* **What this task involves**
The entries below hold a line with "that stays open." and a line with "us for these.". Return those lines and all that lie between them, exactly and only.

* **Source data**
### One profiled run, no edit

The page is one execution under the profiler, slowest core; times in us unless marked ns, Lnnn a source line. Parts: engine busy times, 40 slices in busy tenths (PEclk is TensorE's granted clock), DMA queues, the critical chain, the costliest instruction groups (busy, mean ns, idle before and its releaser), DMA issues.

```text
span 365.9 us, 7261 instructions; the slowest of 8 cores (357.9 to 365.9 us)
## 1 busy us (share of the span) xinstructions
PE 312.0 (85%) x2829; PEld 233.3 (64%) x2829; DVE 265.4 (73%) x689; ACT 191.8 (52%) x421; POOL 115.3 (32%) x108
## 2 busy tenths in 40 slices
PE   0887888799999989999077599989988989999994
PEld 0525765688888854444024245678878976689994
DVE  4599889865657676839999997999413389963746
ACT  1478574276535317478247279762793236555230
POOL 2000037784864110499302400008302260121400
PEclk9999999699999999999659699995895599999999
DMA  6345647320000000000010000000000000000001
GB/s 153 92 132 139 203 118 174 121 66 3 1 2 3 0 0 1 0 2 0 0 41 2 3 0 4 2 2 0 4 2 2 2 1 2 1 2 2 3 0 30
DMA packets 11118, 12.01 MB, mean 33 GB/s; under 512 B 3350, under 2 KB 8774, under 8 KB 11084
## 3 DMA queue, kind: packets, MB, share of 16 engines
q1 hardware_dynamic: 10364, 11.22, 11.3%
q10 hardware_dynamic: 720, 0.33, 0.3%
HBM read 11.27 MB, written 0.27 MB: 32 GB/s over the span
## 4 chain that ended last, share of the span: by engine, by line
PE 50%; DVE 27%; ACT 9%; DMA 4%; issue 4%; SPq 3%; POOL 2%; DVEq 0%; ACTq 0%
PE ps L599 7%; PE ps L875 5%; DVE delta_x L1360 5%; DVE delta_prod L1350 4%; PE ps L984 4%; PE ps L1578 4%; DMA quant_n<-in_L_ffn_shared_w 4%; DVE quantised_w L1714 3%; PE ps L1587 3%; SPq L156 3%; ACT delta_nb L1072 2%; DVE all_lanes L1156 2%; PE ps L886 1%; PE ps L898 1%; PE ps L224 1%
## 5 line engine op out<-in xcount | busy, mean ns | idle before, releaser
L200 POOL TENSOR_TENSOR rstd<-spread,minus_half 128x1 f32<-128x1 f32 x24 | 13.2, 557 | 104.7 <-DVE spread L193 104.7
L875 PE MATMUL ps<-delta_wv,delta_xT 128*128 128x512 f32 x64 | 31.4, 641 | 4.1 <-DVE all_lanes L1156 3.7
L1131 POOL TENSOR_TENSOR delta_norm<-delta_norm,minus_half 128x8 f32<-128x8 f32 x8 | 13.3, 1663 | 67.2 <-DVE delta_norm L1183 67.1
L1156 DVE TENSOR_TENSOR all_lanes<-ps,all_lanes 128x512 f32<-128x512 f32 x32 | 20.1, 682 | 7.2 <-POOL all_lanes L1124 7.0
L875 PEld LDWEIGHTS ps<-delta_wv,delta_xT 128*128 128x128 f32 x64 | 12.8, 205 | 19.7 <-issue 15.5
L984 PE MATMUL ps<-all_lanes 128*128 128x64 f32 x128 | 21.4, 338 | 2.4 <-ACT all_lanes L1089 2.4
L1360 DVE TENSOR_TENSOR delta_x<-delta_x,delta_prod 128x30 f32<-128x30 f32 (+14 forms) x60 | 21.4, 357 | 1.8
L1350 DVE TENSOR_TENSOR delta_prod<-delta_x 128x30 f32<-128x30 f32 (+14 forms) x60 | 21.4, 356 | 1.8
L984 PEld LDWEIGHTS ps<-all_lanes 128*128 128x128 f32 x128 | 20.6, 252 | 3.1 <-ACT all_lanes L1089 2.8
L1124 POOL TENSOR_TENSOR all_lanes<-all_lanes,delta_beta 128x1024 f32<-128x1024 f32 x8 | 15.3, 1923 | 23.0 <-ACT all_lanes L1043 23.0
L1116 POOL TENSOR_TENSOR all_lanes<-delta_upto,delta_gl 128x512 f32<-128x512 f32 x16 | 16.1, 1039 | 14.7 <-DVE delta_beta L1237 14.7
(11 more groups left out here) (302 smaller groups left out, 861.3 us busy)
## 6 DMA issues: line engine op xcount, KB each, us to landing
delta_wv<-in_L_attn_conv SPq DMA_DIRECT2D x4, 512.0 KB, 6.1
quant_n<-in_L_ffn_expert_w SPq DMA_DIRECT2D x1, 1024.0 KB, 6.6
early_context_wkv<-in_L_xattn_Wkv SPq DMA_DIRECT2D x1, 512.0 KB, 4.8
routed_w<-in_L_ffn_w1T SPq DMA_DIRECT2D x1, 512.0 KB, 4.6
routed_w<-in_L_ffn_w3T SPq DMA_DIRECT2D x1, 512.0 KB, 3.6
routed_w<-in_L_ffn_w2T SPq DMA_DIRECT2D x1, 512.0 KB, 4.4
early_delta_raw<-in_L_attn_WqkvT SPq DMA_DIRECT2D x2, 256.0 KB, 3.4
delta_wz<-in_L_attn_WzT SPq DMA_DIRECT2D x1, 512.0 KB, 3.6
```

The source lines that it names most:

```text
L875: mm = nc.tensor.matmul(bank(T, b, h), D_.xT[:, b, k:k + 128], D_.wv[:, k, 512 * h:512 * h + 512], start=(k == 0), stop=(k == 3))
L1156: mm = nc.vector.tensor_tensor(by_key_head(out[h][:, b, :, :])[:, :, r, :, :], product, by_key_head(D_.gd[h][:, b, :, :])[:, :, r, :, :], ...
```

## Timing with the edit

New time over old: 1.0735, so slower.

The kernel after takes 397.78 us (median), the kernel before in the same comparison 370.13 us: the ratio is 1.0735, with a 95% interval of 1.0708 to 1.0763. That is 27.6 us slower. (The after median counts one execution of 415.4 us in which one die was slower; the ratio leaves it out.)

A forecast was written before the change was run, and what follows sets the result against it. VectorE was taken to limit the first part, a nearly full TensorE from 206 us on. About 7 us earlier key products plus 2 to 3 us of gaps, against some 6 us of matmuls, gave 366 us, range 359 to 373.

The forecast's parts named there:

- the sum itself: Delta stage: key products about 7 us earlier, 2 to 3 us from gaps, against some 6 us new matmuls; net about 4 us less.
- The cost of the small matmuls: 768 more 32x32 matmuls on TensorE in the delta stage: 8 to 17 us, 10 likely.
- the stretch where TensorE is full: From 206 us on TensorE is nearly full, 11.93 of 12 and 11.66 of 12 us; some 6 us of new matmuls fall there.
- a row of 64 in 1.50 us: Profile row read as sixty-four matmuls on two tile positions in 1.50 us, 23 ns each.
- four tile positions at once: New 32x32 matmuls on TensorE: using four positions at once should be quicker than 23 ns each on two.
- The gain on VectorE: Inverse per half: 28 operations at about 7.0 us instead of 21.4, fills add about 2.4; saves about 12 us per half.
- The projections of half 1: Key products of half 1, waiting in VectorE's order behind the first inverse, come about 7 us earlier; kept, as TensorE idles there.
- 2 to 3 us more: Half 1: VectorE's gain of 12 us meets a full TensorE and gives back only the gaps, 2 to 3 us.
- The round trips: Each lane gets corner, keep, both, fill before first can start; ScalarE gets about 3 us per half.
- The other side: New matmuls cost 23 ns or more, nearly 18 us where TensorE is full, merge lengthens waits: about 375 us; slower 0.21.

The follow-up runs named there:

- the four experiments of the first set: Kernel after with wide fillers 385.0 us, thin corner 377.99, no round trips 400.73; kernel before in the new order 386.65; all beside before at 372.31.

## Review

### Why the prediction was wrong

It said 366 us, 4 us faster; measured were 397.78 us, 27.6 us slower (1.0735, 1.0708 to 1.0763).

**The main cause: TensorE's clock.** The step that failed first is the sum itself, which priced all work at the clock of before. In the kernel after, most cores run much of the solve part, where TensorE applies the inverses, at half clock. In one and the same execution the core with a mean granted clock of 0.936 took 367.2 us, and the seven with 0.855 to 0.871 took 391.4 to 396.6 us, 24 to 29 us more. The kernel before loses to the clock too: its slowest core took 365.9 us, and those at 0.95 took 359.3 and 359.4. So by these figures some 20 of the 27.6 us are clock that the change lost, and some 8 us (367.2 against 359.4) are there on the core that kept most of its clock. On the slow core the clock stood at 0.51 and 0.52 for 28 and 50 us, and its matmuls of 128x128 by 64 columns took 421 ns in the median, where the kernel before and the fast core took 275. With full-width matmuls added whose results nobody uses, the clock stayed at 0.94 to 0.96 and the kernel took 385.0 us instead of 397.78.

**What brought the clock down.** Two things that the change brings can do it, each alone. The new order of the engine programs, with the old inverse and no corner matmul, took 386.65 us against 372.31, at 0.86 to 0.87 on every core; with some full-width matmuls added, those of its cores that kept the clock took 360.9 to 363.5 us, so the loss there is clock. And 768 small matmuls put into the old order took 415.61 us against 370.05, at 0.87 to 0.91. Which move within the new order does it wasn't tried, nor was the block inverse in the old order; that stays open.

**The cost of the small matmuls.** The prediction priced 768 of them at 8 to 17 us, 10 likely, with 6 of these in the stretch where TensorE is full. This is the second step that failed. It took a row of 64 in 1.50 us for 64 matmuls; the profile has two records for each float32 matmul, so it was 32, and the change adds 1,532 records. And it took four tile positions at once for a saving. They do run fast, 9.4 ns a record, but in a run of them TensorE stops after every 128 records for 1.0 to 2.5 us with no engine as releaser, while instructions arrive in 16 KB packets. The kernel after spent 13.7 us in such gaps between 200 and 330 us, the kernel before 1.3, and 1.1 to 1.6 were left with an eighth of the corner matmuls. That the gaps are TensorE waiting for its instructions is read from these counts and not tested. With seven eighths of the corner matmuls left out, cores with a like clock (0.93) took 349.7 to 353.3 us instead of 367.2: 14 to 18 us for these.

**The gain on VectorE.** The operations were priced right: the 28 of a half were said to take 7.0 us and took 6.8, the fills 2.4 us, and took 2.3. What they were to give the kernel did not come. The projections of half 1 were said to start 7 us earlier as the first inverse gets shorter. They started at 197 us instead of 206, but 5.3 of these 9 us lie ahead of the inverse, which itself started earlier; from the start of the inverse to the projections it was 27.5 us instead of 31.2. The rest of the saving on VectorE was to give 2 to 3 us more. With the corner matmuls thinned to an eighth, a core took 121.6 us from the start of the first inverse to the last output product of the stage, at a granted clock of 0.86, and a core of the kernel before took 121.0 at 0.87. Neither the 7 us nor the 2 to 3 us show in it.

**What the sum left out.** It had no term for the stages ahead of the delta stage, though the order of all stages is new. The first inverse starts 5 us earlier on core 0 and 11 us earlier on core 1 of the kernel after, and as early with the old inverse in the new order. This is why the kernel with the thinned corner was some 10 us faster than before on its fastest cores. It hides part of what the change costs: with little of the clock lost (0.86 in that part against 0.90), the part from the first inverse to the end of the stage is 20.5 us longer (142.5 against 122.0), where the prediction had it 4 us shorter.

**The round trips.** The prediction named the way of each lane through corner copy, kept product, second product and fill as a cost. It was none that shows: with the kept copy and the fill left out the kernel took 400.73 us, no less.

* **Completed task**
**What brought the clock down.** Two things that the change brings can do it, each alone. The new order of the engine programs, with the old inverse and no corner matmul, took 386.65 us against 372.31, at 0.86 to 0.87 on every core; with some full-width matmuls added, those of its cores that kept the clock took 360.9 to 363.5 us, so the loss there is clock. And 768 small matmuls put into the old order took 415.61 us against 370.05, at 0.87 to 0.91. Which move within the new order does it wasn't tried, nor was the block inverse in the old order; that stays open.

**The cost of the small matmuls.** The prediction priced 768 of them at 8 to 17 us, 10 likely, with 6 of these in the stretch where TensorE is full. This is the second step that failed. It took a row of 64 in 1.50 us for 64 matmuls; the profile has two records for each float32 matmul, so it was 32, and the change adds 1,532 records. And it took four tile positions at once for a saving. They do run fast, 9.4 ns a record, but in a run of them TensorE stops after every 128 records for 1.0 to 2.5 us with no engine as releaser, while instructions arrive in 16 KB packets. The kernel after spent 13.7 us in such gaps between 200 and 330 us, the kernel before 1.3, and 1.1 to 1.6 were left with an eighth of the corner matmuls. That the gaps are TensorE waiting for its instructions is read from these counts and not tested. With seven eighths of the corner matmuls left out, cores with a like clock (0.93) took 349.7 to 353.3 us instead of 367.2: 14 to 18 us for these.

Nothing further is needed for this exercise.